Taiwan’s Defense Minister, Chiu Kuo-cheng, has responded to US Congressman Seth Moulton’s proposal, stating that the Taiwanese armed forces would not stand for the destruction of any of their facilities.
Congressman Moulton recently suggested that the US should warn China by threatening to target Taiwan Semiconductor Manufacturing Co. (TSMC) if China were to attack Taiwan.
During a conference hosted by the Milken Institute, a California-based think tank, US Congressman Seth Moulton was asked about the potential deterrent impact of US chip policy on China.
In response, Moulton suggested that the US should explicitly warn China that targeting Taiwan could destroy Taiwan Semiconductor Manufacturing Co. (TSMC).
“The US should make it very clear to the Chinese that if you invade Taiwan, we’re going to blow up TSMC,” he said.
The statement made by US Congressman Seth Moulton was promptly challenged by Michele Flournoy, a defense policy advisor, and former government official.
Flournoy highlighted the potential repercussions of destroying TSMC, stating that such an act would result in a significant economic impact of two trillion dollars within the first year and would bring global manufacturing to a halt.
In response to a query from the media before a Legislative Yuan session on May 8, Chiu Kuo-cheng was asked to share his thoughts on Seth Moulton’s statement, reported Liberty Times.
Chiu expressed that anyone advocating for the bombing of any facility in Taiwan, regardless of whether it serves defensive purposes, would violate defense norms.
Chiu Kuo-cheng reiterated that Taiwan’s armed forces safeguard the nation, its citizens, and its resources, materials, and strategic assets.
He emphasized that the armed forces would not tolerate any attempt to destroy such facilities, whether intentional or not.
Escalating tensions in the Taiwan Strait have sparked concerns about the potential for a Chinese annexation of the island.
The situation intensified further when Beijing conducted large-scale military drills in response to House Speaker Nancy Pelosi’s visit to Taipei in August 2022.
Beijing has made clear its determination to bring democratic Taiwan under its control, even resorting to force if deemed necessary.
The developments have heightened the sense of urgency surrounding the security of Taiwan and its ongoing struggle to maintain its autonomy.
The United States has been increasingly concerned about Beijing’s potential attempts to acquire Taiwan’s vital chip technology.

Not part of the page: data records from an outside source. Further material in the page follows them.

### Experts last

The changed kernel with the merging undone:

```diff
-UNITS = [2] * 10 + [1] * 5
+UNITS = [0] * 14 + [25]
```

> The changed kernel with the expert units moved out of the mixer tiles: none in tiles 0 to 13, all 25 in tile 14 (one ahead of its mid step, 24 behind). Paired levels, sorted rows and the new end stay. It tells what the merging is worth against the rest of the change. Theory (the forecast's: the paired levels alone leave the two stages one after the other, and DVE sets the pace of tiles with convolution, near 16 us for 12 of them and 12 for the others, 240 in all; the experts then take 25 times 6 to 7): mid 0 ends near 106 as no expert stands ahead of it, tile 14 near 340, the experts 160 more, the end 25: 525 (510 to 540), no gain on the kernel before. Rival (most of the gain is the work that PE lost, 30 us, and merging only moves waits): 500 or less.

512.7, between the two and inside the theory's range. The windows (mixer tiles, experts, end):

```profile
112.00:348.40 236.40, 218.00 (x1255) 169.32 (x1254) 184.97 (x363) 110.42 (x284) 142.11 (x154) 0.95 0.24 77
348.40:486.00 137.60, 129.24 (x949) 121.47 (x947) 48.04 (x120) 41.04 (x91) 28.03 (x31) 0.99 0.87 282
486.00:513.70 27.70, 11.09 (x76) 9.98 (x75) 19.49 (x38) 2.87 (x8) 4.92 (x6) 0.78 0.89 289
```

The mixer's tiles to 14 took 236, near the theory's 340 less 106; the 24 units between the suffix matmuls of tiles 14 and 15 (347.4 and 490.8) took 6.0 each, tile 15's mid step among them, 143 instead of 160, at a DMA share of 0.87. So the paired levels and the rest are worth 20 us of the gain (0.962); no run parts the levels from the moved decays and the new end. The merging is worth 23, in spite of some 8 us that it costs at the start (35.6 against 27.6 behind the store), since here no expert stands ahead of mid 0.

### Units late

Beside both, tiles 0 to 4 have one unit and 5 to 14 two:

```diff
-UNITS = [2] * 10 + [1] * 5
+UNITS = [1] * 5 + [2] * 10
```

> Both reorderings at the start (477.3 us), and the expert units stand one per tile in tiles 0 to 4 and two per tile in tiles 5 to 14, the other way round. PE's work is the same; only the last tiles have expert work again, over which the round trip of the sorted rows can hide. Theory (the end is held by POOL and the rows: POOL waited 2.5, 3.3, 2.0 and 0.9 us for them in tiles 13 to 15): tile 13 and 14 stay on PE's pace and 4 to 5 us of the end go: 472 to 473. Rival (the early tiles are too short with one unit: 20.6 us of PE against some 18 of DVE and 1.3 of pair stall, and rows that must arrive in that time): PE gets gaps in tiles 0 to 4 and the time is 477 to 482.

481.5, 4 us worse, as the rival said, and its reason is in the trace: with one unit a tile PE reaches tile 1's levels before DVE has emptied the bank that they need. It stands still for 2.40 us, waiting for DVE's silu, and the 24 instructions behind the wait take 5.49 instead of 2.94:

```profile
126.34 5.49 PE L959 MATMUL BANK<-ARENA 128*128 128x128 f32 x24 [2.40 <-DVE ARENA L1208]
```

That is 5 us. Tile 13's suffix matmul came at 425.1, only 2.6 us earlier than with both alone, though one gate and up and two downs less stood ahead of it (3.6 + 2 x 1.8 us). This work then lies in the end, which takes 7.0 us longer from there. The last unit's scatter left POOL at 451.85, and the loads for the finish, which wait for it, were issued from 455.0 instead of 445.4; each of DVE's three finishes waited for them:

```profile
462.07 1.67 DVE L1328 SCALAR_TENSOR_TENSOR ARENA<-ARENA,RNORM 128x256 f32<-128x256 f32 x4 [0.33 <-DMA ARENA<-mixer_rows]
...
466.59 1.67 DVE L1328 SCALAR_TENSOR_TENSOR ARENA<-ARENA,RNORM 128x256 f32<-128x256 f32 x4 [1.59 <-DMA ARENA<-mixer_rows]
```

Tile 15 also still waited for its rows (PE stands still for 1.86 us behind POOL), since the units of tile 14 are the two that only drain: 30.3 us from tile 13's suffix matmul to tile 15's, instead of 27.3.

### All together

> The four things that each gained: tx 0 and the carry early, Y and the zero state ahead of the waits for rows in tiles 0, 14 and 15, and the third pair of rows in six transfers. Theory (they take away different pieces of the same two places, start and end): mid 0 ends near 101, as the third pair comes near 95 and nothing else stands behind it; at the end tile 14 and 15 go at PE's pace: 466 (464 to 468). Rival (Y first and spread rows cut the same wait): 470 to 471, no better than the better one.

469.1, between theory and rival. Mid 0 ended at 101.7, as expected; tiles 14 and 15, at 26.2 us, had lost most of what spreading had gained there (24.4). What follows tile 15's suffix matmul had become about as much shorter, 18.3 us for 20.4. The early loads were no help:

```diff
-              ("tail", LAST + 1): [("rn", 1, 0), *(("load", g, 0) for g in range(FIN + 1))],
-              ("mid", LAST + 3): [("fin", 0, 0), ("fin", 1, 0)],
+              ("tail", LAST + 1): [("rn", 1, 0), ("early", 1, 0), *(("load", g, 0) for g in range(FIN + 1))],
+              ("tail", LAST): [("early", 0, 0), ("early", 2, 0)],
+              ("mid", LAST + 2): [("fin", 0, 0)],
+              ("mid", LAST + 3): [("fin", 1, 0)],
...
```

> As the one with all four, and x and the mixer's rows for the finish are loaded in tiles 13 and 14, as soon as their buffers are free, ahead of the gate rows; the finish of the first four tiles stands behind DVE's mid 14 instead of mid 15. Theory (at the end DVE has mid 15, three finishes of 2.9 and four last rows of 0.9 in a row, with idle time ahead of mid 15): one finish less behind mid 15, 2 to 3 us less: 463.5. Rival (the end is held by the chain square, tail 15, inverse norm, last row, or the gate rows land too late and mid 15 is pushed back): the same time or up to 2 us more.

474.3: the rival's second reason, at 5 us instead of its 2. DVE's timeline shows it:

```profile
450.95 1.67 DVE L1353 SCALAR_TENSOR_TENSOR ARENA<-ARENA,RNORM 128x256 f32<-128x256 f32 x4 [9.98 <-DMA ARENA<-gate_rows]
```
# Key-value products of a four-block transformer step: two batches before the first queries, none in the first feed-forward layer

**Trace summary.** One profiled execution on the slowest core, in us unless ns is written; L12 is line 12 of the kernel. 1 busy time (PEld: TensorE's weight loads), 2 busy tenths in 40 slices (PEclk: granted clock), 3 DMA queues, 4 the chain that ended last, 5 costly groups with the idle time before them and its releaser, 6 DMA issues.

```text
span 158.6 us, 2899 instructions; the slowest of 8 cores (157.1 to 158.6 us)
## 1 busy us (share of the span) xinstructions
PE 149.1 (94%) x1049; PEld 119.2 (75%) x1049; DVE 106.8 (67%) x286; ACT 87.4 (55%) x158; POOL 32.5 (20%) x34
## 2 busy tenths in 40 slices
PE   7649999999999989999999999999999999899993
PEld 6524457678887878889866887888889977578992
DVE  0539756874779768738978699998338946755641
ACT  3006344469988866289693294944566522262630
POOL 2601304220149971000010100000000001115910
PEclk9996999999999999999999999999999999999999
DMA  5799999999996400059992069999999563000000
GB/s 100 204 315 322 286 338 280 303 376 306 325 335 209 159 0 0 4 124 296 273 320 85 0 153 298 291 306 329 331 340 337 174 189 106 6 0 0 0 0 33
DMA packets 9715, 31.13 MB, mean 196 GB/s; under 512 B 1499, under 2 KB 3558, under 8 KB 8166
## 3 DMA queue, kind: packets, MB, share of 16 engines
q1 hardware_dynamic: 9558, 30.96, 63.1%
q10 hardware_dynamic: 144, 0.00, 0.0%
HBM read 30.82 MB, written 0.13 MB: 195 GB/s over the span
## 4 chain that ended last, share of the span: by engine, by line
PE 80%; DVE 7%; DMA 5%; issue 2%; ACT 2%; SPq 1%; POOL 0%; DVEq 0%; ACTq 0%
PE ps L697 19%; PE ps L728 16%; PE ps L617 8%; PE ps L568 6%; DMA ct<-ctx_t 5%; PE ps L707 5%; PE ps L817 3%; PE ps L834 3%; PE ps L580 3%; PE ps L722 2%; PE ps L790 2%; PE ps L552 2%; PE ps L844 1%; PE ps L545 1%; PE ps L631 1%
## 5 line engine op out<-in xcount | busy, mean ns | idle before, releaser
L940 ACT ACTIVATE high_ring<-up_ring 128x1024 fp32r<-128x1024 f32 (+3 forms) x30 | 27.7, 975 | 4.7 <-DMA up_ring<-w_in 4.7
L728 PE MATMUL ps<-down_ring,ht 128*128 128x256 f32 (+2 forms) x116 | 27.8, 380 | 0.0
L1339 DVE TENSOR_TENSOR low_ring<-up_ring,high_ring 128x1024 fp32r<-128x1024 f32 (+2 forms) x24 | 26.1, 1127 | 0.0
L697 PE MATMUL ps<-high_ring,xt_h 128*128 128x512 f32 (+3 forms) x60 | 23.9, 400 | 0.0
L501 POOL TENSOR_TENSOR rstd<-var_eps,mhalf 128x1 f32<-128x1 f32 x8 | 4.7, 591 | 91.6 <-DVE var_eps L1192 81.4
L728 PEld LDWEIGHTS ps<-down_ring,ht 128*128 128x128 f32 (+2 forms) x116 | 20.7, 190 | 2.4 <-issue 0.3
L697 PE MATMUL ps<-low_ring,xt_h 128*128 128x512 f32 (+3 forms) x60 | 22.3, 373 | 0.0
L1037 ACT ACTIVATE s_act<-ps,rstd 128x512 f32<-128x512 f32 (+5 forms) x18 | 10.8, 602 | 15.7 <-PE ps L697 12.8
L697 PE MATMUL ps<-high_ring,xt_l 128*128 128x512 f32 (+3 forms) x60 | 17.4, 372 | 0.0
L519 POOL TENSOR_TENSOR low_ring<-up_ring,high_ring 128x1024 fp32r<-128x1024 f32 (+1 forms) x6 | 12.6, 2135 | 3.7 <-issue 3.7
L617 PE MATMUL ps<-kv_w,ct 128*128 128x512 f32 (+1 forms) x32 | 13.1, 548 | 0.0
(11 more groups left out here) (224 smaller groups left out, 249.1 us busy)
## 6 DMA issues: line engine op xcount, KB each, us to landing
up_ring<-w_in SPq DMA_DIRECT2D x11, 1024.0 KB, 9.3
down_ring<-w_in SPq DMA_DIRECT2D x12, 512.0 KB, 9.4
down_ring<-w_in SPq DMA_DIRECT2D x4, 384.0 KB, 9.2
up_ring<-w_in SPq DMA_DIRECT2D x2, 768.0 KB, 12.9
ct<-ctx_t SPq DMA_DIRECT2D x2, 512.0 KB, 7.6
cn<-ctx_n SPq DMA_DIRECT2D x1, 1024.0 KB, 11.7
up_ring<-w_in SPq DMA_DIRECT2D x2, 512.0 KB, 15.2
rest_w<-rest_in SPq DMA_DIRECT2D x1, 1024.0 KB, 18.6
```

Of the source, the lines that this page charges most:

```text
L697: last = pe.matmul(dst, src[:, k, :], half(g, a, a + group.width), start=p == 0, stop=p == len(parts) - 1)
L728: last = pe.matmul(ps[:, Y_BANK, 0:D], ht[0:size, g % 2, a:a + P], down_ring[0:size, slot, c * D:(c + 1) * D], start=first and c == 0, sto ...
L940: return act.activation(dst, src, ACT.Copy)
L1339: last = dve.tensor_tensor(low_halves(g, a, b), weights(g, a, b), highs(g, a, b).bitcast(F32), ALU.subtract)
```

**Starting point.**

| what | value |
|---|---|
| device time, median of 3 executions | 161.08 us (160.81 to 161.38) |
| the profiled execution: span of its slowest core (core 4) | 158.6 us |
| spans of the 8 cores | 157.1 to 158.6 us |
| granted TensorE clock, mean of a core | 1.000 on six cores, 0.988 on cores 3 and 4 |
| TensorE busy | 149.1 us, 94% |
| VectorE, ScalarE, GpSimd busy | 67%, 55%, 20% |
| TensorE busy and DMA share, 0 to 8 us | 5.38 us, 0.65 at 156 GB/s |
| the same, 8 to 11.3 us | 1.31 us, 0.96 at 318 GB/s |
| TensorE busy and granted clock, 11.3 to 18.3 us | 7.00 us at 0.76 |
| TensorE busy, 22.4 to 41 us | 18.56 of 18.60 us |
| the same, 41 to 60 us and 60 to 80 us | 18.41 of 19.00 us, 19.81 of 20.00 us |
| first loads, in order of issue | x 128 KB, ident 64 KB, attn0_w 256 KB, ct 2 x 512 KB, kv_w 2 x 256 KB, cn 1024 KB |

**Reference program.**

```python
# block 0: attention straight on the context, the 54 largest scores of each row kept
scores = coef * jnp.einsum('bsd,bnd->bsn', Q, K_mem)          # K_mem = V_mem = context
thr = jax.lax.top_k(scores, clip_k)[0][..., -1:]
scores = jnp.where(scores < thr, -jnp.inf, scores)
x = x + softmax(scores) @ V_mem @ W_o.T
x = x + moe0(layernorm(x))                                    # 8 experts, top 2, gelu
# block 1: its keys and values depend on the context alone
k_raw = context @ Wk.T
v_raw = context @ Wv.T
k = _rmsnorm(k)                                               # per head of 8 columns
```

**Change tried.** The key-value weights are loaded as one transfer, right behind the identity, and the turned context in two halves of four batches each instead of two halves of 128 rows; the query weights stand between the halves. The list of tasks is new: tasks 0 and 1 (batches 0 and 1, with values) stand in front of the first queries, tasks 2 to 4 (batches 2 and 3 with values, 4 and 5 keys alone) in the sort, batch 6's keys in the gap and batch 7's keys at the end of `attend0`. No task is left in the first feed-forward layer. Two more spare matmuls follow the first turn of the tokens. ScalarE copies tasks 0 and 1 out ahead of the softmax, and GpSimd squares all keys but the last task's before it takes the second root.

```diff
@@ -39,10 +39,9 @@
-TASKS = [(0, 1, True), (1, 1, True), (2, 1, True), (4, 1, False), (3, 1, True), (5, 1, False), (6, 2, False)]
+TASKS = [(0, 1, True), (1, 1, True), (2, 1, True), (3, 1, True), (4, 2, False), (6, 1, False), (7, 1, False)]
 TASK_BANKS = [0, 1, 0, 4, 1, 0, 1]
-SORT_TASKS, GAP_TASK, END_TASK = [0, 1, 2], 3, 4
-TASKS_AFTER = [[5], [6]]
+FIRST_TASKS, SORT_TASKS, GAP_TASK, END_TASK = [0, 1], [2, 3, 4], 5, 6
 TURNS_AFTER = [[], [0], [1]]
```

There have been suggestions by some former US officials to take extreme measures, such as warning China that TSMC facilities would be destroyed if the island was occupied, as a means of deterrence and preventing Beijing from acquiring Taiwan’s crucial chip production plants.
However, Taiwanese officials have been dismissive of such ideas, and currently, there are no plans to consider such tactics.
For instance, Taiwan’s security chief has allayed these concerns by assuring that Taiwan’s semiconductor industry, which serves as a flagship sector, would not be targeted for destruction in the event of a Chinese invasion.
Meanwhile, in response to American concerns, Taiwan has committed to collaborating with the United States and its allies to prevent China’s military from acquiring advanced chip technologies.
Several countries have actively courted Taiwan Semiconductor Manufacturing Co. (TSMC) to expand its operations within their countries. TSMC, in turn, has made significant investments, amounting to billions of dollars, in establishing a chip fabrication plant in Arizona, USA.
According to the US National Security Council, the potential loss of Taiwan Semiconductor Manufacturing Co. (TSMC) in the event of a Chinese invasion of Taiwan is estimated to have a staggering impact on the global economy, exceeding US$1 trillion.
Experts have pointed out that TSMC represents a complete ecosystem that is highly unlikely to be relocated. Even if Beijing were to occupy TSMC, it would be virtually impossible for them to maintain the chip production capabilities of the company.
TSMC is the leading global contract chip maker with advanced technologies crucial for providing consistent chip supplies worldwide. TSMC relies on state-of-the-art facilities to produce these chips.
Chen Ming-tong, secretary general of Taiwan’s National Security Council, highlighted, “If in the event ASML [the Dutch multinational that provides key supplies to the Taiwanese firm] is unable to sell its lithography systems to TSMC, there is nothing TSMC can do.”
Nevertheless, if the Taiwanese chip sector takes a hit, its consequences on the world economy will be devastating.